● **ASSIGNED TASK**: Your response should contain every line from the data below that holds the string "POOL".

[Recorded data]
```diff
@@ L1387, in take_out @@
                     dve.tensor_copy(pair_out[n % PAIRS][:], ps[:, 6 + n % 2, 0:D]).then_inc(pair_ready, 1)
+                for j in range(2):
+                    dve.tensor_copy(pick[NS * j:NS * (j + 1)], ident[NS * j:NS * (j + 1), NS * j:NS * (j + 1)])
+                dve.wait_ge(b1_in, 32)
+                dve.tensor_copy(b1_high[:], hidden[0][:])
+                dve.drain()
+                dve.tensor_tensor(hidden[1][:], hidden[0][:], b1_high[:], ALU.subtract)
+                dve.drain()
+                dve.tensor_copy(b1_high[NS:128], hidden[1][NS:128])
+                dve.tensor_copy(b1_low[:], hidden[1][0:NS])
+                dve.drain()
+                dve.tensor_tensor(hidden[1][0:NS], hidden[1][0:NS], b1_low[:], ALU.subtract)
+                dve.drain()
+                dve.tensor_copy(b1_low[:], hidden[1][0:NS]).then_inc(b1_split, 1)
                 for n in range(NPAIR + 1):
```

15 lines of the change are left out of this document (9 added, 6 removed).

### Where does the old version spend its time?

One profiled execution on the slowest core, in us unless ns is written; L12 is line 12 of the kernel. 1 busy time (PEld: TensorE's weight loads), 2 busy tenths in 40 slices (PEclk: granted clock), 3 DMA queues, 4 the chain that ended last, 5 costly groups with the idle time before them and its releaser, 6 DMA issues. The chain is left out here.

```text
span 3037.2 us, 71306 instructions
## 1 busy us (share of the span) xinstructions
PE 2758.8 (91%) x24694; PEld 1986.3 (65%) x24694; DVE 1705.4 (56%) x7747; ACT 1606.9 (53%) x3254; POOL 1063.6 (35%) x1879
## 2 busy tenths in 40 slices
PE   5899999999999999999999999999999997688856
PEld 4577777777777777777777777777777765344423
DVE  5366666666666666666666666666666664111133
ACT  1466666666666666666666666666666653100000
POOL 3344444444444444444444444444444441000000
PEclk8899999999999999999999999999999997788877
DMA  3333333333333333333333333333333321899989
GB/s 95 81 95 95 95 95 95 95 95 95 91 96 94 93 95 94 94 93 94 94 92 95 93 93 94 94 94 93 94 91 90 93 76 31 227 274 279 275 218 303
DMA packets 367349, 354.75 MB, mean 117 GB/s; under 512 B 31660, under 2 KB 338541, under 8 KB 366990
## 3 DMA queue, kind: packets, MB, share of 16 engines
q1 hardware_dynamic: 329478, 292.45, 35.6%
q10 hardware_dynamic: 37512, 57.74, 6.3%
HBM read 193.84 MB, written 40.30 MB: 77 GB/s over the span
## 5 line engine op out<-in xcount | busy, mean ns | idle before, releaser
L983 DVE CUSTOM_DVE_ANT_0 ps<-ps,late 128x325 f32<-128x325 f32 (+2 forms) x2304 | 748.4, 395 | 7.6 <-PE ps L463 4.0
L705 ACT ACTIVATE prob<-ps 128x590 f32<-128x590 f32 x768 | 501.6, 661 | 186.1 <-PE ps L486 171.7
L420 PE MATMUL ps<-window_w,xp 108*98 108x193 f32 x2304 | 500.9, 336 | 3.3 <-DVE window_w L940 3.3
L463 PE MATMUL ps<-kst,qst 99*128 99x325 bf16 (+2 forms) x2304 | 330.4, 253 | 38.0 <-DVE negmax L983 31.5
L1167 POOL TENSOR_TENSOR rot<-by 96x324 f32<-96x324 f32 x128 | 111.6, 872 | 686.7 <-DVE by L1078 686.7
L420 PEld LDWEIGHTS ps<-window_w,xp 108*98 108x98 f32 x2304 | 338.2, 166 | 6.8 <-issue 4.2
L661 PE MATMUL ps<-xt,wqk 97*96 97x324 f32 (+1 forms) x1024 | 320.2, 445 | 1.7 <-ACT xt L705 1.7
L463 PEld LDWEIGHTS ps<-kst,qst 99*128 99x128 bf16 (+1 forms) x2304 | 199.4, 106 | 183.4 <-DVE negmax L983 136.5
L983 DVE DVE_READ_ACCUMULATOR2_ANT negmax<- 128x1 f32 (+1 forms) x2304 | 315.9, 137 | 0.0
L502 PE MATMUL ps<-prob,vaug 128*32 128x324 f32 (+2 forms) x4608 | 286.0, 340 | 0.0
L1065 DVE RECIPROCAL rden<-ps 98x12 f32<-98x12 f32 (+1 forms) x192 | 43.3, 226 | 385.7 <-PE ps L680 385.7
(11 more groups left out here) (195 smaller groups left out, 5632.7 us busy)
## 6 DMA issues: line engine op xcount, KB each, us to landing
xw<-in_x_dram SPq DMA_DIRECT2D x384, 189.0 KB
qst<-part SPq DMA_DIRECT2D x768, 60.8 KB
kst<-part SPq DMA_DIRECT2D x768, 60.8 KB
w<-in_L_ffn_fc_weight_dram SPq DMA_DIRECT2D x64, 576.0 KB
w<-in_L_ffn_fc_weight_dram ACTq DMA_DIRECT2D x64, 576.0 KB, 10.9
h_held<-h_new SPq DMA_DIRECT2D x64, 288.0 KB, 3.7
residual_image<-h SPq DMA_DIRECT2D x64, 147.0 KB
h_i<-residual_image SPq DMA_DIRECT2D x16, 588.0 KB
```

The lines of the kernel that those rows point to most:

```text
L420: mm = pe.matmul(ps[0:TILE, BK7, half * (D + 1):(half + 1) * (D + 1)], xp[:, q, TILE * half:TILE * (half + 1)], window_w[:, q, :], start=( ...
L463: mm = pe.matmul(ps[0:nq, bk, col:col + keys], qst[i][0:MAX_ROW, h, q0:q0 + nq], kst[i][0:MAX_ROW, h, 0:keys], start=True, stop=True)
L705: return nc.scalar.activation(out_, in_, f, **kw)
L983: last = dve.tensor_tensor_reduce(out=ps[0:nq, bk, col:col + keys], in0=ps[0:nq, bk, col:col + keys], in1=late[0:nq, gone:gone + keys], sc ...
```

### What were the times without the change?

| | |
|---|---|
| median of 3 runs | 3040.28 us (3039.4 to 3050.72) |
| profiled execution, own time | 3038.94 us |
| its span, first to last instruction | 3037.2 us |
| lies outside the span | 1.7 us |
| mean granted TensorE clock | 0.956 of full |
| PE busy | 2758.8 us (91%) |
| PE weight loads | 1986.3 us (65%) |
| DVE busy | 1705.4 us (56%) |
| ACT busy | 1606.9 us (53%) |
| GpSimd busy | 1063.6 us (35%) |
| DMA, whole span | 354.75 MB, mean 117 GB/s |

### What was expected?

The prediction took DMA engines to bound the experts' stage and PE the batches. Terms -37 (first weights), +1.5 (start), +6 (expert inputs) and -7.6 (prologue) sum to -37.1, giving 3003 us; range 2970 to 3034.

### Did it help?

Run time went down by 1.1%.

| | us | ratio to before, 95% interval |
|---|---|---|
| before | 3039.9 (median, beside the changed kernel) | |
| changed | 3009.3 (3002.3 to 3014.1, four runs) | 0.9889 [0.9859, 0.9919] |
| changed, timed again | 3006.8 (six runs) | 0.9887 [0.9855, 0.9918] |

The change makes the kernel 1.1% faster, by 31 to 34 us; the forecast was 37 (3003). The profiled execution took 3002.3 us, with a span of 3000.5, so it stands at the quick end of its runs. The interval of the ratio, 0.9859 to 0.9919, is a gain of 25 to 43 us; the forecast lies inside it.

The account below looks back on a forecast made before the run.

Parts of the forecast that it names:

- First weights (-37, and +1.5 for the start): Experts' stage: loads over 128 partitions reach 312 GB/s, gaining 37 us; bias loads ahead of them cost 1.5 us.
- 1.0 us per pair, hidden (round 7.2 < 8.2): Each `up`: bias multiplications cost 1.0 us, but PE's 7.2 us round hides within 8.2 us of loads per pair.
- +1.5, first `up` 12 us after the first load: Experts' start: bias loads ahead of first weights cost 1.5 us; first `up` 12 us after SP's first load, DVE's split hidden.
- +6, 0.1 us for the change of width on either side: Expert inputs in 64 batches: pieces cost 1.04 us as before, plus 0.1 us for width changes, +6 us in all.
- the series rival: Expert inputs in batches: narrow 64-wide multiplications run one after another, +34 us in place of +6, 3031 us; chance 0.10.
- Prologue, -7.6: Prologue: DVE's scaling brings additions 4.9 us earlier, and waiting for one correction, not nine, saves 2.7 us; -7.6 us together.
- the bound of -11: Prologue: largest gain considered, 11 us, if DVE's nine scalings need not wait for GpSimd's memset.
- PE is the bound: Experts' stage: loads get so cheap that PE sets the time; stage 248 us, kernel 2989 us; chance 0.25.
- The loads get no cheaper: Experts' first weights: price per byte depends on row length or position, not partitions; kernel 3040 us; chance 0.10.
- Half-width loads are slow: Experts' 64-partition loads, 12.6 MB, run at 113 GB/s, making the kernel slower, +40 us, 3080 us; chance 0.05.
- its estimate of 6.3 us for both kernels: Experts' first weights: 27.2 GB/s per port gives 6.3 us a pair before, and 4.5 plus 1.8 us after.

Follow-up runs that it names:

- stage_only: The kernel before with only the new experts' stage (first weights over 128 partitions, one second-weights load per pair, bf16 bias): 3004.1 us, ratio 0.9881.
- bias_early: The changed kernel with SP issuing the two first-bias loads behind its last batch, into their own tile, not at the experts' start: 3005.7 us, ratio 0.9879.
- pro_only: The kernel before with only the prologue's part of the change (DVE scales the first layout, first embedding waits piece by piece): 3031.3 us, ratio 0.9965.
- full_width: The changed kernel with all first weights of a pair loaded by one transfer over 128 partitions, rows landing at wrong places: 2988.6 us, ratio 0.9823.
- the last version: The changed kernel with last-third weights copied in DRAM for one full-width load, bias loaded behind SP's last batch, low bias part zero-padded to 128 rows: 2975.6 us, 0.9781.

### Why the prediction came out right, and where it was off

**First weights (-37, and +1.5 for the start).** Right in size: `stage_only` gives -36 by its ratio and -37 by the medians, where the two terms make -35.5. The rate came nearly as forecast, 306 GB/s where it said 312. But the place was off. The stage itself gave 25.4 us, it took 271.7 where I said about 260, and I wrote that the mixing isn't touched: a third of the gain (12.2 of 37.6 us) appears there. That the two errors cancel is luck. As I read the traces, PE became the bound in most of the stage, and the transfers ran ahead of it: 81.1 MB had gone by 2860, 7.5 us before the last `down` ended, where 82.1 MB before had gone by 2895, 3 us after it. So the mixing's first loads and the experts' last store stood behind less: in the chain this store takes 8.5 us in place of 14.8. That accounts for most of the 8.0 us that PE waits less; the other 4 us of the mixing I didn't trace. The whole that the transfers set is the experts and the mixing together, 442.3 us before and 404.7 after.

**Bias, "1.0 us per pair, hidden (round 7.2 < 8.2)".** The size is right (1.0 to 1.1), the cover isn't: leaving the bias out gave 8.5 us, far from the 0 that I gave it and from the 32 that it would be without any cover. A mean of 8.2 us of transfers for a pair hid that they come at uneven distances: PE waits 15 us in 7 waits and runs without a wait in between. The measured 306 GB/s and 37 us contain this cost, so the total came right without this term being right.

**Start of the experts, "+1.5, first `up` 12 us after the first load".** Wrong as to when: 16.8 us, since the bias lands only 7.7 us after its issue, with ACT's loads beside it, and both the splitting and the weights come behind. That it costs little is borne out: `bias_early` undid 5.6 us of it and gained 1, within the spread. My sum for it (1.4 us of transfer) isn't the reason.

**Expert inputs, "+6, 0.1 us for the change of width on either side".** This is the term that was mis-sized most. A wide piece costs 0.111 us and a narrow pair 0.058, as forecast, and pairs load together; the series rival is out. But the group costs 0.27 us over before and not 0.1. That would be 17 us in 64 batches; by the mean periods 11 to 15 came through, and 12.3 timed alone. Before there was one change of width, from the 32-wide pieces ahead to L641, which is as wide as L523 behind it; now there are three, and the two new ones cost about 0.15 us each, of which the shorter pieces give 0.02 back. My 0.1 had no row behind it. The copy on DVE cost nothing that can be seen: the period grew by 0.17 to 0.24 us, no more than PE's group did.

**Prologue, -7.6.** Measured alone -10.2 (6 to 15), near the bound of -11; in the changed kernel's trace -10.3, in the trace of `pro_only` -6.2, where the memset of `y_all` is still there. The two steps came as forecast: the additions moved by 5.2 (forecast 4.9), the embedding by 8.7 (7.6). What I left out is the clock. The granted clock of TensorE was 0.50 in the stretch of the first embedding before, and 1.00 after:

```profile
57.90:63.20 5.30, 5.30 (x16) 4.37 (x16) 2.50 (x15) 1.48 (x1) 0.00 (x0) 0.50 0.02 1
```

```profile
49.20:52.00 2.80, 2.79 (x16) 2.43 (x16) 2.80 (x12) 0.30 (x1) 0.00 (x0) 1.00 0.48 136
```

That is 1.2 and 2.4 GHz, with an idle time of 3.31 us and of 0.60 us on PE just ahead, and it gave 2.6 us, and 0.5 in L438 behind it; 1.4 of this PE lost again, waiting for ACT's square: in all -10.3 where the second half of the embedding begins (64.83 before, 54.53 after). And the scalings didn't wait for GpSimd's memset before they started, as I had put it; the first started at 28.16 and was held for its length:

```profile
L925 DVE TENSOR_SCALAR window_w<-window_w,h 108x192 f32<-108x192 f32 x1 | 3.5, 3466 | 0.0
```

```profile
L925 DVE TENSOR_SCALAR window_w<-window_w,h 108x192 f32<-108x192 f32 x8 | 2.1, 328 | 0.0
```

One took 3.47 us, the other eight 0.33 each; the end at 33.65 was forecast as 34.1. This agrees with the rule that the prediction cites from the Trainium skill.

● **TASK RESPONSE**:
PE 2758.8 (91%) x24694; PEld 1986.3 (65%) x24694; DVE 1705.4 (56%) x7747; ACT 1606.9 (53%) x3254; POOL 1063.6 (35%) x1879
POOL 3344444444444444444444444444444441000000
L1167 POOL TENSOR_TENSOR rot<-by 96x324 f32<-96x324 f32 x128 | 111.6, 872 | 686.7 <-DVE by L1078 686.7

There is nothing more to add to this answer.